Dies hatte am Wochenende Grünen-Chef Robert Habeck gefordert. Die Bundesregierung lehnt eine einseitige humanitäre Geste aber ab: Für das Problem müsse eine europäische Lösung gefunden werden, sagte Vizeregierungssprecherin Ulrike Demmer am Montag in Berlin.

Bundesinnenminister Horst Seehofer (CSU) warnte in der «Süddeutschen Zeitung» (Dienstagsausgabe) vor einem «Sogeffekt», wenn Deutschland zusätzlich Flüchtlinge aus Griechenland aufnehme, und verwies auf geleistete humanitäre Hilfe. «Wir haben gehandelt», sagte er der «SZ». Weiter warnte er vor einem neuen Ansturm von «womöglich Hunderttausenden» Flüchtlingen.

Das Bundesinnenministerium verwies darauf, dass für die Kinder - anders als etwa bei der Seenotrettung - «keine unmittelbare Lebensgefahr» bestehe. Ein Sprecher räumte ein, dass die Lage der Flüchtlinge in Griechenland «nicht tragbar» sei, pochte aber auf eine europäische Entscheidung. Die EU ist jedoch in der Flüchtlingsfrage tief gespalten.

Der Ratspräsident der Evangelischen Kirche in Deutschland, Heinrich Bedford-Strohm, forderte im Bayerischen Rundfunk wie Habeck von Deutschland ein «humanitäres Zeichen». Diakonie-Präsident Ulrich Lilie bezeichnete die Aufnahme der Flüchtlingskinder als machbar: «Die Aufnahme von 4000 Kindern und Jugendlichen würde weder die deutschen und erst recht nicht die europäischen Möglichkeiten überfordern.»

Der Präsident des Zentralkomitees der deutschen Katholiken (ZdK), Thomas Sternberg, rief in der «Passauer Neuen Presse» dazu auf, die «europäische Gleichgültigkeit in der Flüchtlingsfrage» zu überwinden. Caritas-Präsident Peter Eher verwies auf die «hoffnungslose» Lage in den griechischen Lagern. Auch er warb für ein «mutiges Zeichen der Solidarität» durch eine Flüchtlingsaufnahme in Deutschland.

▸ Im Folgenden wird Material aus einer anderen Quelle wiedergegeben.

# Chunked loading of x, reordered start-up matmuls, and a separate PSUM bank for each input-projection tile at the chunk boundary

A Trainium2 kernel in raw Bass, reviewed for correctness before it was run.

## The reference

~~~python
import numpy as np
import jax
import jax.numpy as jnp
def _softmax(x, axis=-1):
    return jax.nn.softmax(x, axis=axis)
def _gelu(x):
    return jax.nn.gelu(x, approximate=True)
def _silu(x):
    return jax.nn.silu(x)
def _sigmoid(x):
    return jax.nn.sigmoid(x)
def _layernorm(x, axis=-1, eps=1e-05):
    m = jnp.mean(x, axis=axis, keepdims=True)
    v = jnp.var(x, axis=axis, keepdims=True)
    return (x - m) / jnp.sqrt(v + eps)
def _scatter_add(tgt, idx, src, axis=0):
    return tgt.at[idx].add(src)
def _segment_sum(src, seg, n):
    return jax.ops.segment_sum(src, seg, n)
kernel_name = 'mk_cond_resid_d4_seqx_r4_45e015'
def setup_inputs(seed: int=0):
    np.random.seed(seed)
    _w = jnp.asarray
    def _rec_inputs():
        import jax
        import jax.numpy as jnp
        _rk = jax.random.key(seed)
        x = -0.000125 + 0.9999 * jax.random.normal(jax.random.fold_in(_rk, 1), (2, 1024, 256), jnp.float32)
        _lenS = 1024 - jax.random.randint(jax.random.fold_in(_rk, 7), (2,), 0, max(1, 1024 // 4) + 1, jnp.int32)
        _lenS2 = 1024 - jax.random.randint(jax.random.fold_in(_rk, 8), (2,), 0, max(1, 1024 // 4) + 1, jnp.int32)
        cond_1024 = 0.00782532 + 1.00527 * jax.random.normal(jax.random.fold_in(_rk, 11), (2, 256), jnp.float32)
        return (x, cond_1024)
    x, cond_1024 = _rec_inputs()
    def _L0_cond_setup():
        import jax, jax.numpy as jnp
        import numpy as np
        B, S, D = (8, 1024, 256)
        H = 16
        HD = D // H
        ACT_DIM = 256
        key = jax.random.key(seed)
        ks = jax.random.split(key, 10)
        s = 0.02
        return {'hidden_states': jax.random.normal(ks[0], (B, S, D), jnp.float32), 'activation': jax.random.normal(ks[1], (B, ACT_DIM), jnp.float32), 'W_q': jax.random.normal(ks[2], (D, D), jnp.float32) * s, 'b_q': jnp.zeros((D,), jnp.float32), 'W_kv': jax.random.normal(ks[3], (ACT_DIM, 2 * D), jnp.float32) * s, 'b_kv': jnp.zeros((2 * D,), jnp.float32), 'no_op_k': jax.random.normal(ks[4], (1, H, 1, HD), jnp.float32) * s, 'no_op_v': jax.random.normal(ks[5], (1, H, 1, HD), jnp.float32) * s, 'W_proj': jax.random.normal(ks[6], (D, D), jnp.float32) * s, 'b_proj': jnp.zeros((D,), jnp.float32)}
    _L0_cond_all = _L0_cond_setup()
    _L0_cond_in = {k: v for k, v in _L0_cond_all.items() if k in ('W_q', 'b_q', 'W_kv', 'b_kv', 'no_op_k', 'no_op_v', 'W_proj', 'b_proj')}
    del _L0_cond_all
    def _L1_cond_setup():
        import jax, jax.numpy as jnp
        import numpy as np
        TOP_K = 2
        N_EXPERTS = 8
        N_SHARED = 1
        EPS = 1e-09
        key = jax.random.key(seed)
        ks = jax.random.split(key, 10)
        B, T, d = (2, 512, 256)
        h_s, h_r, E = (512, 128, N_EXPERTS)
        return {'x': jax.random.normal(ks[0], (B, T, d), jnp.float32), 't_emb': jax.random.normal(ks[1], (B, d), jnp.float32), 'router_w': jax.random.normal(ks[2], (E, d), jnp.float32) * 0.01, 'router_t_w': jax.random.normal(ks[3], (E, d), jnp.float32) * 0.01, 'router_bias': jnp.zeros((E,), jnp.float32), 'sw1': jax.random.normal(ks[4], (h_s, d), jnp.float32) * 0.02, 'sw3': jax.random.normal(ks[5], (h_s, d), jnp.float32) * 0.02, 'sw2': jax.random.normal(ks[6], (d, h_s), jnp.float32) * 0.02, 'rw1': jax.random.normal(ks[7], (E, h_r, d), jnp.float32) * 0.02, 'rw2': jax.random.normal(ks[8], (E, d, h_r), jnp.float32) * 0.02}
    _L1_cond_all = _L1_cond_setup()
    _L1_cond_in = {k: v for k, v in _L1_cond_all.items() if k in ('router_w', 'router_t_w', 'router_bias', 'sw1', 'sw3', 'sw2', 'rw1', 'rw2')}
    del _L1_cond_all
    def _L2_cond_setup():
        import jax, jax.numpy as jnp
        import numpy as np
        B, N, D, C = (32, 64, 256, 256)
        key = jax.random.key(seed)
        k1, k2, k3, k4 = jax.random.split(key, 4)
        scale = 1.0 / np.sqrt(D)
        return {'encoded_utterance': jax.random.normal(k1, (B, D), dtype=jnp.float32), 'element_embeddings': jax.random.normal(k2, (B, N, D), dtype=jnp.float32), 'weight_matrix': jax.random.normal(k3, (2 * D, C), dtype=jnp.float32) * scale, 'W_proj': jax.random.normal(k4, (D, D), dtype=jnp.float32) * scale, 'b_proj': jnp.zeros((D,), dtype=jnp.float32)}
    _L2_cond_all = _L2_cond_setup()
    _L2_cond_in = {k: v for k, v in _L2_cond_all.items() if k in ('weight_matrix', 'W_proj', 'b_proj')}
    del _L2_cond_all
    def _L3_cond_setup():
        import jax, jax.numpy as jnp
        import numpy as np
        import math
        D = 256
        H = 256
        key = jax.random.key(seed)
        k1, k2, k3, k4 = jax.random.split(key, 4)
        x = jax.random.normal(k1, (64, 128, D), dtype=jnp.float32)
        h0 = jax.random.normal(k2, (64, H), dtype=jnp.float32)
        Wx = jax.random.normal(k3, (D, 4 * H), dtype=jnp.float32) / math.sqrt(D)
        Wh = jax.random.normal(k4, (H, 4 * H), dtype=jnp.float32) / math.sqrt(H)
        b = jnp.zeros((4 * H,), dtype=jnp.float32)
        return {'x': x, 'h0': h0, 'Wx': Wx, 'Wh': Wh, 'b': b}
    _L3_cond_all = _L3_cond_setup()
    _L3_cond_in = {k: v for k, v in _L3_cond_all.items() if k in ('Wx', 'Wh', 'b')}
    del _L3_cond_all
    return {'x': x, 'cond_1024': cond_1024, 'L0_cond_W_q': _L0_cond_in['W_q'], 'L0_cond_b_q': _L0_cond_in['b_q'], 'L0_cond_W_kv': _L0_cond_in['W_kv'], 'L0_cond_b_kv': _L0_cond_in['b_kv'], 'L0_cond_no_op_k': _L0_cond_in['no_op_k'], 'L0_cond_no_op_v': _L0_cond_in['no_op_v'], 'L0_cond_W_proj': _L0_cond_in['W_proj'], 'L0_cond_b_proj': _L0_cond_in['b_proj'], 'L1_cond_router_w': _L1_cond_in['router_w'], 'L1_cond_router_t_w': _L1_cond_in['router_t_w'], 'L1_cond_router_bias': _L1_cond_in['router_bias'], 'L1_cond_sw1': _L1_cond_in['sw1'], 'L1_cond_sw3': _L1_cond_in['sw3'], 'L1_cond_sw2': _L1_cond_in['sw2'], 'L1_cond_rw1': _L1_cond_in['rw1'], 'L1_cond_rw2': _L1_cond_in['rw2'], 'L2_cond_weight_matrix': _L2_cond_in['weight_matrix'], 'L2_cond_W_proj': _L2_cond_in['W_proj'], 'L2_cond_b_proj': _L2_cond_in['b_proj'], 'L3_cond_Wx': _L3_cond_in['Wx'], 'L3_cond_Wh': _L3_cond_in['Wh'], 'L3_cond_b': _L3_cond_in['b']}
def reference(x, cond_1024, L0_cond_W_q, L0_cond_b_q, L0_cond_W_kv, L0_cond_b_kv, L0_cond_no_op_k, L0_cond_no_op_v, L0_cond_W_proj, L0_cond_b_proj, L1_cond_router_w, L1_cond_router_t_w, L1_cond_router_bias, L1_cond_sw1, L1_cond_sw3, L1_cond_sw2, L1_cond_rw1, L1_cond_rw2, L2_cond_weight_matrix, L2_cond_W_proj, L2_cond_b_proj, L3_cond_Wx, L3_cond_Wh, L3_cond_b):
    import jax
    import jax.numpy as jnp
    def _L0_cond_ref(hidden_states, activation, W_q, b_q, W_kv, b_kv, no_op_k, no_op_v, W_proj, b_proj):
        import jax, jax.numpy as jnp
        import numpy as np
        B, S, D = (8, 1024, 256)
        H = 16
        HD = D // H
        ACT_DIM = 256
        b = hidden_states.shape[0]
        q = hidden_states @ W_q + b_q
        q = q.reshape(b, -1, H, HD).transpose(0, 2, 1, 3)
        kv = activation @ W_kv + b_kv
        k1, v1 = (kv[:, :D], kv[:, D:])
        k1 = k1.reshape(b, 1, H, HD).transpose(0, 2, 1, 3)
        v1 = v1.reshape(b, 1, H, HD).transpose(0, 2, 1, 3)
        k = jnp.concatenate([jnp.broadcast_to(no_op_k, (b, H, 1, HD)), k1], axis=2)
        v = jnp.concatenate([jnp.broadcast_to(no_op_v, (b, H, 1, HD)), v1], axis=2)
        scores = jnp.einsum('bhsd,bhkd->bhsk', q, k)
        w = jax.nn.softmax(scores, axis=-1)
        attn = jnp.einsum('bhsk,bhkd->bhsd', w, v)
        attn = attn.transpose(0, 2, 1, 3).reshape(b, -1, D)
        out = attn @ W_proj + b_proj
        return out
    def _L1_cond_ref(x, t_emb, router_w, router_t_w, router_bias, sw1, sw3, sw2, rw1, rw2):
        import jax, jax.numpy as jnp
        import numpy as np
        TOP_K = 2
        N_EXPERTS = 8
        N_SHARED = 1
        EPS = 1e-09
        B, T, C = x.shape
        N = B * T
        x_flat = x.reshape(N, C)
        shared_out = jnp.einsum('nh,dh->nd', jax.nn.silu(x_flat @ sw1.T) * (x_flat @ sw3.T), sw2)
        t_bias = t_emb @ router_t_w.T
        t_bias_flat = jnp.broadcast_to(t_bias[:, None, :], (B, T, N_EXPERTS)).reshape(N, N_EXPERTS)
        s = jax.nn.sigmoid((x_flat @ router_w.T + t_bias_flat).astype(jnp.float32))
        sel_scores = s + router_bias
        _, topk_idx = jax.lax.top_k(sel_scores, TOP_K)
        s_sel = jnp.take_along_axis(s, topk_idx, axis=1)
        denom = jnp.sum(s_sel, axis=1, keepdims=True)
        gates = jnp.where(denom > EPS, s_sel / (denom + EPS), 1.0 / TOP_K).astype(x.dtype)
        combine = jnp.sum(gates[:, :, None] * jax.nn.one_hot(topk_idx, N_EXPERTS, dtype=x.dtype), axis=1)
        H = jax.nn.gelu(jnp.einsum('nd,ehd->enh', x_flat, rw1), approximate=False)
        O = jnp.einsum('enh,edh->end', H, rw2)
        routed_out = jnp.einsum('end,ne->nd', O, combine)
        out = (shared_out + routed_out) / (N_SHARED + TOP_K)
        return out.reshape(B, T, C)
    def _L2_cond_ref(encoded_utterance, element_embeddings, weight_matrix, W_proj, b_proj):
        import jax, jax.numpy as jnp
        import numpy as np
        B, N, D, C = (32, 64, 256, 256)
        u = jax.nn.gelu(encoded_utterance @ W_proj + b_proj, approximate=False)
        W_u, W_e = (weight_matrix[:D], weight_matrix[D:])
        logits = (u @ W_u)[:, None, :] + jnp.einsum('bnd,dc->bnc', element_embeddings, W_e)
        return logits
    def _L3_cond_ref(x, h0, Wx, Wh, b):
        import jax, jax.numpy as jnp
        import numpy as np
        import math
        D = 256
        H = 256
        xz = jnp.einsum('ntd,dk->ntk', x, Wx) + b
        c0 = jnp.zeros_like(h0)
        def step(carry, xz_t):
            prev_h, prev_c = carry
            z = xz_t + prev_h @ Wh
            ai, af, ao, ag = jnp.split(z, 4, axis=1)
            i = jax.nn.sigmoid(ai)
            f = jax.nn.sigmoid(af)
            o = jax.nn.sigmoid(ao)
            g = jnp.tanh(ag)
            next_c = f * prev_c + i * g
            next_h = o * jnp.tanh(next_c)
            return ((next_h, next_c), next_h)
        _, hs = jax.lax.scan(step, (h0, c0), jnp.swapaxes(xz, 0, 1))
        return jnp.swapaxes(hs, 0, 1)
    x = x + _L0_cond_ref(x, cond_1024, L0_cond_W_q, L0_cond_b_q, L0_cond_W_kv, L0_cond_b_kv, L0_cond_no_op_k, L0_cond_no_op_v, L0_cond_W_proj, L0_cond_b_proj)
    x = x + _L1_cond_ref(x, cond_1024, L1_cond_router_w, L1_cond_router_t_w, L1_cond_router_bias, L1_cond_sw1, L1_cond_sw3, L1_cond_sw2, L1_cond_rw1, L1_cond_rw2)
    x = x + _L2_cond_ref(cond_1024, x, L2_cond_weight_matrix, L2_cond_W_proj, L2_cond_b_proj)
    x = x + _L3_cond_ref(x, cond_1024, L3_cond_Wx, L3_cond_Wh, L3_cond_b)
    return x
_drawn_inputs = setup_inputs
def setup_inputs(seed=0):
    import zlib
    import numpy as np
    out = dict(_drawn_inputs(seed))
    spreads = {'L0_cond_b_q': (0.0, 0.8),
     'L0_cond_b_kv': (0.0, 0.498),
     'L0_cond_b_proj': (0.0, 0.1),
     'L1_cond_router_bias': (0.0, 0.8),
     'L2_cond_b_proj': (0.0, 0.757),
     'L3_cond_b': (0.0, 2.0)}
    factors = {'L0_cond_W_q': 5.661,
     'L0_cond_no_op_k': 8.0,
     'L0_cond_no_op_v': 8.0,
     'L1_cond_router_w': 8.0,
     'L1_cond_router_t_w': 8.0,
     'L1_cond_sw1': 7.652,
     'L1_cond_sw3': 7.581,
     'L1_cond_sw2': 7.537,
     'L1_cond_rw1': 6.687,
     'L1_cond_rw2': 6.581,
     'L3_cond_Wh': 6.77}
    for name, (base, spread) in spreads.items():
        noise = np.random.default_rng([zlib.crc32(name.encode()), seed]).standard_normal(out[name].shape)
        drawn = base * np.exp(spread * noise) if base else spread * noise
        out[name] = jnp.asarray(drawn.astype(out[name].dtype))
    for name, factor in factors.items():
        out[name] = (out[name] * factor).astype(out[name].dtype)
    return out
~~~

«Zeigen wir endlich mehr Humanität und Solidarität, nicht nur zur Weihnachtszeit», sagte Aussen-Staatsminister Michael Roth (SPD) dem Redaktionsnetzwerk Deutschland (Dienstagsausgaben). Dabei könne es auch ein Vorangehen durch aufnahmewillige Gemeinden geben, wenn die EU nicht zu einer gemeinsamen Linie finde.

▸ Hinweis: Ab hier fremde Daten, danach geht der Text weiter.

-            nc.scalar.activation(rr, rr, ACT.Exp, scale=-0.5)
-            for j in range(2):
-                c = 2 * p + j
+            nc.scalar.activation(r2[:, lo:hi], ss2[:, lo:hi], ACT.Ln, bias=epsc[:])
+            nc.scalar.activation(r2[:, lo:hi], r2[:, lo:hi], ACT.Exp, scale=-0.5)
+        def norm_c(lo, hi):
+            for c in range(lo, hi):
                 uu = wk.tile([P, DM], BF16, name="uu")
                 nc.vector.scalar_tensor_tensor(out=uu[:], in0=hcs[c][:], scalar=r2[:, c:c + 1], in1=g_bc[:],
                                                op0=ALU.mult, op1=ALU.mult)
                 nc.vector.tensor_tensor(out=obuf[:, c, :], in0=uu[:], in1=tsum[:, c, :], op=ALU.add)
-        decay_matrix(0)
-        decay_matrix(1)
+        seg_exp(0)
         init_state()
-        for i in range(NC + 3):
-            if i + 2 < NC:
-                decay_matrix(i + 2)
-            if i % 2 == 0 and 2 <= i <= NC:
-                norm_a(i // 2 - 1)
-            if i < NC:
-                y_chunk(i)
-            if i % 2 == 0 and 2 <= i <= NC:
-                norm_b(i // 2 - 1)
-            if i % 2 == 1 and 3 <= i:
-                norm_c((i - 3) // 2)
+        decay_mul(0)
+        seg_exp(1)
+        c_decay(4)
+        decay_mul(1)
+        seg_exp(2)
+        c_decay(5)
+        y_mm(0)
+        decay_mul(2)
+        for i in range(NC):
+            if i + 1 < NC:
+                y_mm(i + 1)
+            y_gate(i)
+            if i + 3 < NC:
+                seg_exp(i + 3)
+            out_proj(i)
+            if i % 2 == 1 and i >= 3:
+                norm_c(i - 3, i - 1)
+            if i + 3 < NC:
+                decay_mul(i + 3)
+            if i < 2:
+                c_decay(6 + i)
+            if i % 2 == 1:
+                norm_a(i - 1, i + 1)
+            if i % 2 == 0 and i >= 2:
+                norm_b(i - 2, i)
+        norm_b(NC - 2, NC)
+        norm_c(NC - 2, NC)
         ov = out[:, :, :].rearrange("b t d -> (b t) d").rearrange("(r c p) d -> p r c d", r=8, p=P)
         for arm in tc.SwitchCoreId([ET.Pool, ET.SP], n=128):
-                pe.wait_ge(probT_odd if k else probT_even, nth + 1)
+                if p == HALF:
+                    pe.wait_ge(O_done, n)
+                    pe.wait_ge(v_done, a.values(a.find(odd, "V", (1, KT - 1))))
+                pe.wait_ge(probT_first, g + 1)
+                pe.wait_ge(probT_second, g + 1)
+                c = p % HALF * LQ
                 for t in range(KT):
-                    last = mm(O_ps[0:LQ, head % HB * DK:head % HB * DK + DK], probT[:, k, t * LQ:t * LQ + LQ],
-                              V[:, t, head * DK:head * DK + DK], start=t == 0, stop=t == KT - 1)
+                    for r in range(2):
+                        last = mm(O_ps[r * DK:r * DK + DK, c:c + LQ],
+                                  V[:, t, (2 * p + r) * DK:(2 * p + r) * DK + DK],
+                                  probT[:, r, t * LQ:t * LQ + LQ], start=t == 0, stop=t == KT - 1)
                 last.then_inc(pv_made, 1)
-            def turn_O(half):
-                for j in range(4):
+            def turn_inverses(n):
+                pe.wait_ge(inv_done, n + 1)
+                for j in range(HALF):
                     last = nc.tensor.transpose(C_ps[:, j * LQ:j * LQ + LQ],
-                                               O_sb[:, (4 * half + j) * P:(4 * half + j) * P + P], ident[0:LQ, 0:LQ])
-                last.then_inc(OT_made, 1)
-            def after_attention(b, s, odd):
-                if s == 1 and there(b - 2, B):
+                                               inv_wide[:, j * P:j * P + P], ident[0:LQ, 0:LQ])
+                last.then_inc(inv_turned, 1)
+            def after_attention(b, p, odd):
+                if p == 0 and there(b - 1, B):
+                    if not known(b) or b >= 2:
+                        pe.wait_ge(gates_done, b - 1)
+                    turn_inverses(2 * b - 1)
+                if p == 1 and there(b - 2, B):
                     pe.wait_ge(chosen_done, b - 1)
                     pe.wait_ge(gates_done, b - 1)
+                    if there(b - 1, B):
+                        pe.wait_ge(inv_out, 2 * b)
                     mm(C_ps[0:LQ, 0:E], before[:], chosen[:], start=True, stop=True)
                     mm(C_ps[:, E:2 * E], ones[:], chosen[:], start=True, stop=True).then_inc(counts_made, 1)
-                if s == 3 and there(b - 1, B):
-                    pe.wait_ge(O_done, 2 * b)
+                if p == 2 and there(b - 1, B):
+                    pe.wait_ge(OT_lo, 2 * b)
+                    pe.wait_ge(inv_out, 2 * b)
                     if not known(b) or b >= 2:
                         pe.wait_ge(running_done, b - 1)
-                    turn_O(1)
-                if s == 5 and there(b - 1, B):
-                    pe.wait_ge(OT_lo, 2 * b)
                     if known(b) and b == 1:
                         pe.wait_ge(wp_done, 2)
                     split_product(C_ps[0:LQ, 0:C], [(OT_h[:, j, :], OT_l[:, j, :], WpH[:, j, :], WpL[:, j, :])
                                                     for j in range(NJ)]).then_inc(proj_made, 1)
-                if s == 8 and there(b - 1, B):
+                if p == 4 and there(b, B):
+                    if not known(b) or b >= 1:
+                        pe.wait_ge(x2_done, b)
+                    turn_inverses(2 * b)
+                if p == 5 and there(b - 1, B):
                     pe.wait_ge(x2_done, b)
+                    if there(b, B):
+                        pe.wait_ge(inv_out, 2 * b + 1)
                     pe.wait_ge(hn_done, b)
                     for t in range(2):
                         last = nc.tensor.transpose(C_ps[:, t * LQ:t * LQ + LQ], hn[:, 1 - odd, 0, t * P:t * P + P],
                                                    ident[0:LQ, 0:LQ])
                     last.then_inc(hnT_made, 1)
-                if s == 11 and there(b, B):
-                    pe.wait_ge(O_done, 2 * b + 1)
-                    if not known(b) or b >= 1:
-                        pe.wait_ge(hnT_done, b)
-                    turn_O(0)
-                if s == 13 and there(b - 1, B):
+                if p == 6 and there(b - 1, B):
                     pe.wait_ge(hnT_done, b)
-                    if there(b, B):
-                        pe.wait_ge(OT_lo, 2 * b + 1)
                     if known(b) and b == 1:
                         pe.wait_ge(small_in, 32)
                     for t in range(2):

Politiker von CDU und CSU sprachen sich gegen eine Flüchtlingsaufnahme aus. Den Kindern «kann und muss am wirksamsten vor Ort geholfen werden», sagte Entwicklungsminister Gerd Müller (CSU) der «Passauer Neuen Presse». CDU-Vizechef Thomas Strobl sagte den Funke-Zeitungen vom Dienstag: «Das ist eine europäische Herausforderung.» Ein «deutscher Sonderweg» sei keine Lösung.

Mehrere Bundesländer wie etwa Thüringen und Berlin haben sich bereits zur Aufnahme einer begrenzten Zahl von Flüchtlingskindern bereit erklärt. «Diese Bereitschaft sollte man annehmen», forderte Bedford-Strohm. Baden-Württembergs Ministerpräsident Winfried Kretschmann sagte der «Stuttgarter Zeitung» und den «Stuttgarter Nachrichten» (Dienstagsausgaben), auch sein Land sei zur Aufnahme eines Sonderkontingents von Flüchtlingen bereit.

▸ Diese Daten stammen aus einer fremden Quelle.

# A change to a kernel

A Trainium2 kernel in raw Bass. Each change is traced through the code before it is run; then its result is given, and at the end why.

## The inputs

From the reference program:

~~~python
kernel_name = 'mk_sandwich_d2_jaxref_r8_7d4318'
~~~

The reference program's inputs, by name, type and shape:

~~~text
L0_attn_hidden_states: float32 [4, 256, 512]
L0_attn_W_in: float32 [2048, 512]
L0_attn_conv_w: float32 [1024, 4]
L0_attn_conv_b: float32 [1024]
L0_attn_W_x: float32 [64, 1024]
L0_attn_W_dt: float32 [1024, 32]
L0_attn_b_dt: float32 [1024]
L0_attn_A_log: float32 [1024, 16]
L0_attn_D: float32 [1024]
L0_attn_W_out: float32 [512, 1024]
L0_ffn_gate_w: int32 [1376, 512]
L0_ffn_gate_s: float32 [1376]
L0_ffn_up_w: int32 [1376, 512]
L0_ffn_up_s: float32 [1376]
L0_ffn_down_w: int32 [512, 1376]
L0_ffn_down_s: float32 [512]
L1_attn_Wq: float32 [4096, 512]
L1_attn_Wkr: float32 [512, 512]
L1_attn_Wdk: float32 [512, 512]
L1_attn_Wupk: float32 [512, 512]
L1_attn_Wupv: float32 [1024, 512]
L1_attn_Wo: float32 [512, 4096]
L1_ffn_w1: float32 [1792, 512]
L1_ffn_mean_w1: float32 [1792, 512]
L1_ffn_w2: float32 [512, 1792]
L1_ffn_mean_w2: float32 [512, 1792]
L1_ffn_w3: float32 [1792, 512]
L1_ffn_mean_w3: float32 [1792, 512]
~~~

Rechtliche Voraussetzung wäre allerdings die Zustimmung der Bundesregierung. «Das Bundesinnenministerium darf die Bundesländer nicht daran hindern, unbegleitete minderjährige Schutzsuchende aufzunehmen», forderte daher Linken-Parteichef Bernd Riexinger. Den Einwand einer fehlenden europäische Lösung kritisierte er als «vorgeschoben».

Habeck hatte sich am Wochenende dafür ausgesprochen, aus humanitären Gründen mehrere tausend Kinder, von denen viele als unbegleitete Flüchtlinge in den Lagern in Griechenland festsitzen, nach Deutschland zu holen. Für eine begrenzte Aufnahme von Flüchtlingskindern hatte zuvor auch Niedersachsens Innenminister Boris Pistorius (SPD) geworben.